The necessity of construct and external validity for deductive causal inference
It would seem as though a wider machine intelligence would need to be connected though?

“We show that ignoring construct and external validity within identification strategies undermines the Credibility Revolution’s own goal of understanding causality deductively. Without assumptions regarding construct validity, one cannot accurately label the cause or outcome. Without assumptions regarding external validity, one cannot label the conditions enabling the cause to have an effect. If any of the assumptions regarding internal, construct, and external validity are missing, the claim is not deductively supported.”
“But internal validity sheds no light on what were the cause and effect, or why the effect occurred. As a result, internal validity provides no guidance on how the presence of causality shown in a given study or across studies can accumulate into deductively formed knowledge. Instead, in their view, any substantive claims about what was the cause, what was the effect, and what were the enabling conditions can at best be – in their words – “speculative” (see also [20, p. 959]). Without explicit assumptions about construct and external validity, however, such speculations remain tentative in a way that undermines the deductive “credibility” of a causal claim, contradicting the very purpose of the Credibility Revolution.”

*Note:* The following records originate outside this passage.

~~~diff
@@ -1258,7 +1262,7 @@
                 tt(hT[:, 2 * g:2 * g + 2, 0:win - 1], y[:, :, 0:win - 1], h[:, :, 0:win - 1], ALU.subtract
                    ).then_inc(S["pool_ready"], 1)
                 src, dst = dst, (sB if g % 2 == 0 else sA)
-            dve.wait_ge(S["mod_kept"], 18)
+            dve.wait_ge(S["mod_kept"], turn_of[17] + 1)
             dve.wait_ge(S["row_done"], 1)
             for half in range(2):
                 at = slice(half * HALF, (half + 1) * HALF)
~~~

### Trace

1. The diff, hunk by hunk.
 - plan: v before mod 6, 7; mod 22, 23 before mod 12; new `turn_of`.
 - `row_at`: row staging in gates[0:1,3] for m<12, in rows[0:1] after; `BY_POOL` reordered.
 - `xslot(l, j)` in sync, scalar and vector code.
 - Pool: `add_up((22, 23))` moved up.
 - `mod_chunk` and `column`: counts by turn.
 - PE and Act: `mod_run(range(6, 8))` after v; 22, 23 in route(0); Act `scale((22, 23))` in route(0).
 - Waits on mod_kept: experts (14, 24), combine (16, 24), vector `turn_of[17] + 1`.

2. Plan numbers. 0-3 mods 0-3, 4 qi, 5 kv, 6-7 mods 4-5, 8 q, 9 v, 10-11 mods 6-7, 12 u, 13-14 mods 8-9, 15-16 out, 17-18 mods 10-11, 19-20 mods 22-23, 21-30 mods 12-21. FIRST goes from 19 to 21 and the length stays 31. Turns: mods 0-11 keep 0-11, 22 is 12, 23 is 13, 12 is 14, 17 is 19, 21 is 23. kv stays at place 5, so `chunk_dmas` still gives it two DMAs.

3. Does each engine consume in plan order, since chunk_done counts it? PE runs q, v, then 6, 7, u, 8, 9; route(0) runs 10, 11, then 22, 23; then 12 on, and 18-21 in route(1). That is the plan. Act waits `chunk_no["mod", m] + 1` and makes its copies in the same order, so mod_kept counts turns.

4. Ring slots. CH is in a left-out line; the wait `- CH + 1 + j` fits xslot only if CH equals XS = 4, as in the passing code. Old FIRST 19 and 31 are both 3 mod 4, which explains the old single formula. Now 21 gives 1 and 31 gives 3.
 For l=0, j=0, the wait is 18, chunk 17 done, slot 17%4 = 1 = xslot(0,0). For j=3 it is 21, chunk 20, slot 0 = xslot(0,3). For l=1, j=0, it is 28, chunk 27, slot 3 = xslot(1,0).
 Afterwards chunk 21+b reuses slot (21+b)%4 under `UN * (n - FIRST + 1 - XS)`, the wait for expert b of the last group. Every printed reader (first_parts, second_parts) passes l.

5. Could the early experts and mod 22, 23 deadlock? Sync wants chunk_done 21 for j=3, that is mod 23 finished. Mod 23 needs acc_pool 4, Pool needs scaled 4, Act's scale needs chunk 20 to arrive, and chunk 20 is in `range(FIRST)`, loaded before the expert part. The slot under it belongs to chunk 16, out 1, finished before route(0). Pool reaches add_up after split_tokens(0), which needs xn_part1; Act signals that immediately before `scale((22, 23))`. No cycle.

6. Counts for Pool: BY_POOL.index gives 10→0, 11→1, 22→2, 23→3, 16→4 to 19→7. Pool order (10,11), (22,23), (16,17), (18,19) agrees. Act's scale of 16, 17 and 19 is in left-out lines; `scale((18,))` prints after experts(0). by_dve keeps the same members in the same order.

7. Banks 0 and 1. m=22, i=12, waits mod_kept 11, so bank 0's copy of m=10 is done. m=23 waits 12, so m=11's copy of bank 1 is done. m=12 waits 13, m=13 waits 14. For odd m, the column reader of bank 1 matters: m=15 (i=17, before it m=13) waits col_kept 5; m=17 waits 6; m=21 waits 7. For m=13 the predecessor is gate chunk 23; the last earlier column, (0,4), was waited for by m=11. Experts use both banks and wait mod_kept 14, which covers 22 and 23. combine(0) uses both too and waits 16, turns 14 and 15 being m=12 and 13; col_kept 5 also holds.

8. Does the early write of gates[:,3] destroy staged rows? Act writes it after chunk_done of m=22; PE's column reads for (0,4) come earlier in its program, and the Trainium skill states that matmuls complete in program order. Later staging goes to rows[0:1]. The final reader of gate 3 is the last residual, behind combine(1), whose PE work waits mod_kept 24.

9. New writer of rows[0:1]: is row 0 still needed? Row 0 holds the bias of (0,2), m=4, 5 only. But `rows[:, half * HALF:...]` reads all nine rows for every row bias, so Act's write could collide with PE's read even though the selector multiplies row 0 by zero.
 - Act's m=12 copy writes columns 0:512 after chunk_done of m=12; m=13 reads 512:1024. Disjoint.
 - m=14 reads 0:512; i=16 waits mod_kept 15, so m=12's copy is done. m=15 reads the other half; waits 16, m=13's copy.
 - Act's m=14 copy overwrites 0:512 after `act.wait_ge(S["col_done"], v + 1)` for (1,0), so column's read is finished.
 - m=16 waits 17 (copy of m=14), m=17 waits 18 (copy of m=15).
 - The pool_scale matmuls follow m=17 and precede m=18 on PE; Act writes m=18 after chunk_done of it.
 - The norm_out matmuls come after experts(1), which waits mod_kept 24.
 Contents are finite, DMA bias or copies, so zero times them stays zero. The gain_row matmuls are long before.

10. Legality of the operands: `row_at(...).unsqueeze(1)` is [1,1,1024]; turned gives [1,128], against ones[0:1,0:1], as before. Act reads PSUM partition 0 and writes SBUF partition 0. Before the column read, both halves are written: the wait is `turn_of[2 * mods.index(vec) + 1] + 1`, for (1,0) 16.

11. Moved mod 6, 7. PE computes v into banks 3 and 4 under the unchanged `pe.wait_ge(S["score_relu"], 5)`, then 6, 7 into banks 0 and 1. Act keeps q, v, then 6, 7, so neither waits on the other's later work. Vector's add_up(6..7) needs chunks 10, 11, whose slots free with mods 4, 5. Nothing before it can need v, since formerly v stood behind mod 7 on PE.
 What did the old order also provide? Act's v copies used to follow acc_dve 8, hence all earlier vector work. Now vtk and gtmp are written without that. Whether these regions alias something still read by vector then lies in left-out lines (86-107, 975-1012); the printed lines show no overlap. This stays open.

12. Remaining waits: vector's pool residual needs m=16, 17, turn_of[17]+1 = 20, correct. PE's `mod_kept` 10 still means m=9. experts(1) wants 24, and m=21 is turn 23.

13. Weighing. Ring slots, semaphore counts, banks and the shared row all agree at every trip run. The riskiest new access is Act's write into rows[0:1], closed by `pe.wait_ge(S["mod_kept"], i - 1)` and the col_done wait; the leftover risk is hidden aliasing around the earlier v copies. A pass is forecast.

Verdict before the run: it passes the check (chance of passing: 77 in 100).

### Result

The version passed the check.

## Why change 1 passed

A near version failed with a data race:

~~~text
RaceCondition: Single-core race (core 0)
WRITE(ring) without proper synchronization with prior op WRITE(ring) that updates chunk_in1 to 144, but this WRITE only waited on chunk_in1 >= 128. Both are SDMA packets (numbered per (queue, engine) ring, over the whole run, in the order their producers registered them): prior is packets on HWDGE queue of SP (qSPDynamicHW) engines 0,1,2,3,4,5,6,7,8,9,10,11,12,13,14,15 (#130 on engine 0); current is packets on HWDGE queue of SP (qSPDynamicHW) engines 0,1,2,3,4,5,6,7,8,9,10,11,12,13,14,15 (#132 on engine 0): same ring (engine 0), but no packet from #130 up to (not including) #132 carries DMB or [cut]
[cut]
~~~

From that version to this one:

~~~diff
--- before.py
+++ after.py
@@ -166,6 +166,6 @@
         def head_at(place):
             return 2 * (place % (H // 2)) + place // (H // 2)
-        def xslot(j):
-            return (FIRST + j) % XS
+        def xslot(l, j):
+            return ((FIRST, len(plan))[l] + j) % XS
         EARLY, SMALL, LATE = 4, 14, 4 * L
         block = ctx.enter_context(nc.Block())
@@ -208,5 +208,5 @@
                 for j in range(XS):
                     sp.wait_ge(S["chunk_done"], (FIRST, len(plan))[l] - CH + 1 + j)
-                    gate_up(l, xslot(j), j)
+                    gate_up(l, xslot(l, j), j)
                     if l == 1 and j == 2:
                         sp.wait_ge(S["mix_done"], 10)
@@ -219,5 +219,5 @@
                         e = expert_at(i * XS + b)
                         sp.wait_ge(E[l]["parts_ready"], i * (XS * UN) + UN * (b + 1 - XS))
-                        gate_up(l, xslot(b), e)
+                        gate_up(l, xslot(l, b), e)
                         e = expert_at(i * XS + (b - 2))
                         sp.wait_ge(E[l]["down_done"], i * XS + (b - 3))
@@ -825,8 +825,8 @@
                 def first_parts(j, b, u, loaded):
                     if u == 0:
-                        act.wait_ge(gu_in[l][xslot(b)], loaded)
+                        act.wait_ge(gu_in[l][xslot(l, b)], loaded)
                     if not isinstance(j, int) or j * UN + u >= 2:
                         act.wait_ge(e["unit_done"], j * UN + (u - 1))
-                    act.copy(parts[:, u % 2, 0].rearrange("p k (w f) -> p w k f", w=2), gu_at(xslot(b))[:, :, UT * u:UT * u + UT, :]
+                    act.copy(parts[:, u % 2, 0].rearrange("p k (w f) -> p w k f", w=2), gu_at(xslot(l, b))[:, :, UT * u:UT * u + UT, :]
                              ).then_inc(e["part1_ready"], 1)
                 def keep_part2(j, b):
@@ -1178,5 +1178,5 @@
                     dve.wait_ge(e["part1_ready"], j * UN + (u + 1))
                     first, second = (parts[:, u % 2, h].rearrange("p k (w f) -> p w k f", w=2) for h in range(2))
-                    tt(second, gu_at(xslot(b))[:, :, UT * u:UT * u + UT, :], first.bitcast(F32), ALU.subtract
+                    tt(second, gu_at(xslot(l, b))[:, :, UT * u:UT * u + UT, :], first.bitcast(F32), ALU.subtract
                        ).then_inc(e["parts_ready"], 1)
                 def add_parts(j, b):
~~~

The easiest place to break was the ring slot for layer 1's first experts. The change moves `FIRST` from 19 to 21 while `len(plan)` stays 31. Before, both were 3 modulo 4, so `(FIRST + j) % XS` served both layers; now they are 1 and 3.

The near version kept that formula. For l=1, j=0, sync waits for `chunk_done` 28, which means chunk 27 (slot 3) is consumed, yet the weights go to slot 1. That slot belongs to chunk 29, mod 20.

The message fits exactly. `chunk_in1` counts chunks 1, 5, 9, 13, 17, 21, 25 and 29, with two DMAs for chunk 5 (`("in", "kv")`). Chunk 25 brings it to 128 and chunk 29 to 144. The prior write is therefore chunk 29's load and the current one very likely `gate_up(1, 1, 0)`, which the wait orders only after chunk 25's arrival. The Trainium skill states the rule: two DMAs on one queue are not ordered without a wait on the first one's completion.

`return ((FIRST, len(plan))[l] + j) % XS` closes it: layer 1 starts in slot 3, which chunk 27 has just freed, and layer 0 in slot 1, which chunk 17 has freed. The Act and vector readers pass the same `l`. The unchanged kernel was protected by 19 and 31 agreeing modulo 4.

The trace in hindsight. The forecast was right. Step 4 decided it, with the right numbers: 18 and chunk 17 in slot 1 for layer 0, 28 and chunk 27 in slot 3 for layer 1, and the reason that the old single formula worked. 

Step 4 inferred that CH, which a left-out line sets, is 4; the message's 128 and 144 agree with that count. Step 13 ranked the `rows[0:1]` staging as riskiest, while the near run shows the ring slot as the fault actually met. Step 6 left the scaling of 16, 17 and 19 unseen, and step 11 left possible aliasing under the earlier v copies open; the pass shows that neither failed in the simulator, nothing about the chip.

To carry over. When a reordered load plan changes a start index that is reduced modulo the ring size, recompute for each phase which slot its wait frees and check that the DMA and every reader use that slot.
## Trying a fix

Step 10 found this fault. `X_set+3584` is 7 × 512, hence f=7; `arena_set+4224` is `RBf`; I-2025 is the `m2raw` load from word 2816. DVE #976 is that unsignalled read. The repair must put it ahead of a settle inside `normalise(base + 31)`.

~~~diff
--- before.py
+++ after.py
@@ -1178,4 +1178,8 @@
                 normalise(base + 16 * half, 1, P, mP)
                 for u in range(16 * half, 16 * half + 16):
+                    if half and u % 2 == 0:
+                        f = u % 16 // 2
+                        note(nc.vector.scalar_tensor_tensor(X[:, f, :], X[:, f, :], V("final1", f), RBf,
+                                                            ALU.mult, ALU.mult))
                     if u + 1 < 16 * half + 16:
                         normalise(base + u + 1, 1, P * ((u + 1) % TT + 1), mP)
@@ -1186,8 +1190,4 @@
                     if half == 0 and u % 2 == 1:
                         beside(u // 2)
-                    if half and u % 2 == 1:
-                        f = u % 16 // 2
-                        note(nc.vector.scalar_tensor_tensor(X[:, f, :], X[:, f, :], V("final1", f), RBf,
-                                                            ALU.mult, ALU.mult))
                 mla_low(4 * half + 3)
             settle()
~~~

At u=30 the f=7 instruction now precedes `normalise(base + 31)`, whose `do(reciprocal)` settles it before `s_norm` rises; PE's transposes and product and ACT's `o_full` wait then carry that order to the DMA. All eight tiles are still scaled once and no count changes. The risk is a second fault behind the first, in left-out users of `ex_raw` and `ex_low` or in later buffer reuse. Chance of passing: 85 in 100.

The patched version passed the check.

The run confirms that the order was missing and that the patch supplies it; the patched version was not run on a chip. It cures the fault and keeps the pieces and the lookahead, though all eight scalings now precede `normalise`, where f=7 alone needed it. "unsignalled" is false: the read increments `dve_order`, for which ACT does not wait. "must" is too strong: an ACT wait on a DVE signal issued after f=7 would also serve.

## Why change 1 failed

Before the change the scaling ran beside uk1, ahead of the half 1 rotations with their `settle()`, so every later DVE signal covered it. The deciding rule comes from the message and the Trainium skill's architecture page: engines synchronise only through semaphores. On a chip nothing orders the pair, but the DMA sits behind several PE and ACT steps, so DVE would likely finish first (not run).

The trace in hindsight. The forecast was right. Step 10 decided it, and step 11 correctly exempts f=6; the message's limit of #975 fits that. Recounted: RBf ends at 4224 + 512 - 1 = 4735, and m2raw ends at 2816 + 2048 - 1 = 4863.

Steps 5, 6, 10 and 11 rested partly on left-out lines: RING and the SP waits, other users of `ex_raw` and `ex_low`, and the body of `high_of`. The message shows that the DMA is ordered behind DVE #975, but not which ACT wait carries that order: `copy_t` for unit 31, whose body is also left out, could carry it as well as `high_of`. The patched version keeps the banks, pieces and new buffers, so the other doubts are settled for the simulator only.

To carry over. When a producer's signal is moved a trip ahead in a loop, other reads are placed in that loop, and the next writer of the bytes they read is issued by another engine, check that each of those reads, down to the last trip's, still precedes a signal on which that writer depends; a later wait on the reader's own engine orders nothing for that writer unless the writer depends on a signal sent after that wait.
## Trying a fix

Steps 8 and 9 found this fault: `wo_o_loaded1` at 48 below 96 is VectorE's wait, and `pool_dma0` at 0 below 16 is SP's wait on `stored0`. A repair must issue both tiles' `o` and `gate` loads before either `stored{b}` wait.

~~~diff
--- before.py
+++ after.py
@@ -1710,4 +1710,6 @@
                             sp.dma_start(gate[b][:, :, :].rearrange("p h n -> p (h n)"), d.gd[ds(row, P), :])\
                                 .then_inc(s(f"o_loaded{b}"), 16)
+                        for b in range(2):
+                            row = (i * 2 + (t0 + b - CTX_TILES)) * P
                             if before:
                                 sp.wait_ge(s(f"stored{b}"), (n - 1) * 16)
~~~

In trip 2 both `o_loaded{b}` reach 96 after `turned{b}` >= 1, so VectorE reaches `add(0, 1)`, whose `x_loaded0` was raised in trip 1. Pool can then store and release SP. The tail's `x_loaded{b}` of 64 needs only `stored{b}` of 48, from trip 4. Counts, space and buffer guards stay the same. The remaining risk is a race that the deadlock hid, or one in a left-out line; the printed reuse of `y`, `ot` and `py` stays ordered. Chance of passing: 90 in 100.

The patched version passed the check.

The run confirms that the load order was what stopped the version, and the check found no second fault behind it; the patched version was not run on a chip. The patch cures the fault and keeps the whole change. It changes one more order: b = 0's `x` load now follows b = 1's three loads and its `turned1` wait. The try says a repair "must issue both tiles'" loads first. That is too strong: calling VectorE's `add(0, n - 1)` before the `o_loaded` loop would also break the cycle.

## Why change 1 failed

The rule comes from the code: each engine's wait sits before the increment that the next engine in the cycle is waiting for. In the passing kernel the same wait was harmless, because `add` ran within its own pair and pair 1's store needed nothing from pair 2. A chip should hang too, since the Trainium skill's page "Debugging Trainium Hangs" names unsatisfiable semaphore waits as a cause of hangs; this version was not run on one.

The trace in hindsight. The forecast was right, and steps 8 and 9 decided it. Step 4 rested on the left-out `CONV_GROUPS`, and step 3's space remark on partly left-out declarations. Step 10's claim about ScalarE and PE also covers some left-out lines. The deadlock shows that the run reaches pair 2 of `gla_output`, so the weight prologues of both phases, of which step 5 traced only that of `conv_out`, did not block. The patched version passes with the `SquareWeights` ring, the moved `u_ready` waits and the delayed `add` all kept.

“To demonstrate the consequences of neglecting construct and external validity, we develop a framework we call causal specification.6 This framework formalizes assumptions regarding internal, construct, and external validity within a single causal expression and shows that causal deduction requires a rebalancing that equally values all three validities. Within a deductive understanding of causality, internal validity has no special status or lexical priority. The causal specification framework explicitly recognizes the contributions of theory and substantive knowledge to quantitative causal inference, and charts a way forward for social scientists who aim to make deductive causal generalizations.”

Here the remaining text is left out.